*Problem details*:
Within the records, find every line that includes the word "ACTIVATE" and copy it.

Extracted material below:

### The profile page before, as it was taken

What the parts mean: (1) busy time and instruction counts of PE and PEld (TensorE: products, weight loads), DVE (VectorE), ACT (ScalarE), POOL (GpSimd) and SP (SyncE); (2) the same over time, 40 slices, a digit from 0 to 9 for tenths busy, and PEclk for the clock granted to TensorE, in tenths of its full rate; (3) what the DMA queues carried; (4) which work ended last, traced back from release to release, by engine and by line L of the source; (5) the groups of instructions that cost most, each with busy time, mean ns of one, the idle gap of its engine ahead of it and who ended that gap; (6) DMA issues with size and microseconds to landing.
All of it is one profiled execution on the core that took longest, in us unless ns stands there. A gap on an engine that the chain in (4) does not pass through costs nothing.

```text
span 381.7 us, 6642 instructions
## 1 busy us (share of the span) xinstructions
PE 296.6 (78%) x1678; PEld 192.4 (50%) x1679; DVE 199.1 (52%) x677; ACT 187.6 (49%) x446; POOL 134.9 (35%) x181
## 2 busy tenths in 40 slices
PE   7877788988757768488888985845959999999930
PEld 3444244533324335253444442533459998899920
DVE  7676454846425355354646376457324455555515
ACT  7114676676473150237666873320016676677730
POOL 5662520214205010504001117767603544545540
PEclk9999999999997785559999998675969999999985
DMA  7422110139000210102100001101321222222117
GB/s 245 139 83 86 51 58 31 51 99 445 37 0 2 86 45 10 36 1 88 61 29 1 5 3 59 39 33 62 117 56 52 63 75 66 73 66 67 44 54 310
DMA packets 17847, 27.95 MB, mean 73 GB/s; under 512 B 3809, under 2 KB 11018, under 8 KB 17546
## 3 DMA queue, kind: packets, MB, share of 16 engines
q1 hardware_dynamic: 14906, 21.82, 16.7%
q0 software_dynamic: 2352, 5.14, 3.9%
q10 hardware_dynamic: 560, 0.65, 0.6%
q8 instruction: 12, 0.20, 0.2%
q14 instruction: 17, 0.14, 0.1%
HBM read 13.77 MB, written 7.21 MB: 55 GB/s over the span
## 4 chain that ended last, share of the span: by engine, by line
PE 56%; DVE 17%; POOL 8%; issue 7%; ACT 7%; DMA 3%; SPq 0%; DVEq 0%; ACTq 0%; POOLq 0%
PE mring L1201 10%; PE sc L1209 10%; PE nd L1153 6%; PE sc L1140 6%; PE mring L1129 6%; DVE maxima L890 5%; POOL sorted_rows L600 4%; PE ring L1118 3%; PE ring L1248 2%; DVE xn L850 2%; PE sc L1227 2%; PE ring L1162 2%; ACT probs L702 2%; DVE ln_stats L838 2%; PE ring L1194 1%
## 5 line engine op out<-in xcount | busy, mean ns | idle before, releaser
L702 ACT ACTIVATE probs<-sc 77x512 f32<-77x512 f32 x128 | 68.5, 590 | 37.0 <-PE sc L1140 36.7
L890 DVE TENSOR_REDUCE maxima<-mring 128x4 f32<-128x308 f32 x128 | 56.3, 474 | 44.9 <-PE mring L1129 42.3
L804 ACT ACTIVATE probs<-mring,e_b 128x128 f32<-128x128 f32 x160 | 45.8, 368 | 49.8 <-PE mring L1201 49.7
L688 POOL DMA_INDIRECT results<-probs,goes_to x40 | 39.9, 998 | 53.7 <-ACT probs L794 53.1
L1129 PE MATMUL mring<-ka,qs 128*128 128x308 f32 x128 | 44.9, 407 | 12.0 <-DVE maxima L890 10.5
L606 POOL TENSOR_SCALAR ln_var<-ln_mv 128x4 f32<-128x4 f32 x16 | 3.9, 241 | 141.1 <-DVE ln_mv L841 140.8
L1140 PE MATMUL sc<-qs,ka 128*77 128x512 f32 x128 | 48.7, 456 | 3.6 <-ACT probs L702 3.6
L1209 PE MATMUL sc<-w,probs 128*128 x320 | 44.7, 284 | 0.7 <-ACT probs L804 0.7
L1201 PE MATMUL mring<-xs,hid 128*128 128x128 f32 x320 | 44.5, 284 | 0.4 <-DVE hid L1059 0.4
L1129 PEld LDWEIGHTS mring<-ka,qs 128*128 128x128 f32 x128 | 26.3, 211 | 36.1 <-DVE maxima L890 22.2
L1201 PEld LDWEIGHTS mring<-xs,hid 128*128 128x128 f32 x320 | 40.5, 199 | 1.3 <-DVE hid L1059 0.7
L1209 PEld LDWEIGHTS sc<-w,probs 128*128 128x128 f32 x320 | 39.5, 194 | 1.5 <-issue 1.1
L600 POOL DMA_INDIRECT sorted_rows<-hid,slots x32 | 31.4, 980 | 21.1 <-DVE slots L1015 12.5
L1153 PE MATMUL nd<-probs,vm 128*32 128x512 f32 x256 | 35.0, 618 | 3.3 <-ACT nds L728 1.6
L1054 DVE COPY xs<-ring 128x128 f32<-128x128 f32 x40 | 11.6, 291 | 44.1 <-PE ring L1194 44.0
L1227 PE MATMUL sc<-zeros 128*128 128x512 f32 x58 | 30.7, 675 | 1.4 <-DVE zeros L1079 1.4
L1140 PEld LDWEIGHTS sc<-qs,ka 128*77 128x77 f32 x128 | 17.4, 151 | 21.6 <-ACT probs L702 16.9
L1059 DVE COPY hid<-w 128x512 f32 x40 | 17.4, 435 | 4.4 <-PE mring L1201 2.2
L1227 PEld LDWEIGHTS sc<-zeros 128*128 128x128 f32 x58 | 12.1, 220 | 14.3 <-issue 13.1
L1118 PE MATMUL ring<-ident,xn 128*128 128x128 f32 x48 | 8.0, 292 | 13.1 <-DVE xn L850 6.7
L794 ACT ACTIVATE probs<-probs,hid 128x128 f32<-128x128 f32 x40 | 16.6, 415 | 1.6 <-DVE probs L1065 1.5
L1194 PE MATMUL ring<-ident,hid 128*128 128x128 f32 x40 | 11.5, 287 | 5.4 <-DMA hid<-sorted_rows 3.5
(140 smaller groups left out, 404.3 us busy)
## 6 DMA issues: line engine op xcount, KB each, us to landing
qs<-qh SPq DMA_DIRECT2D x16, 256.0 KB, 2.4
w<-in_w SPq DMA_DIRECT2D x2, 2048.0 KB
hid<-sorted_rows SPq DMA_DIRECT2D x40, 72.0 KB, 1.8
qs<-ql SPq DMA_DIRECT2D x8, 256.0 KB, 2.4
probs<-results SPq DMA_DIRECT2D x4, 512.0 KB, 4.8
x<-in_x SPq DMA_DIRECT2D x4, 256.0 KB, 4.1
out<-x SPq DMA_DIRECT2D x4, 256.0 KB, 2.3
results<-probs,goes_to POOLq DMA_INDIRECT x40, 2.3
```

End of Extracted material.

*Result of the task*:
L702 ACT ACTIVATE probs<-sc 77x512 f32<-77x512 f32 x128 | 68.5, 590 | 37.0 <-PE sc L1140 36.7
L804 ACT ACTIVATE probs<-mring,e_b 128x128 f32<-128x128 f32 x160 | 45.8, 368 | 49.8 <-PE mring L1201 49.7
L794 ACT ACTIVATE probs<-probs,hid 128x128 f32<-128x128 f32 x40 | 16.6, 415 | 1.6 <-DVE probs L1065 1.5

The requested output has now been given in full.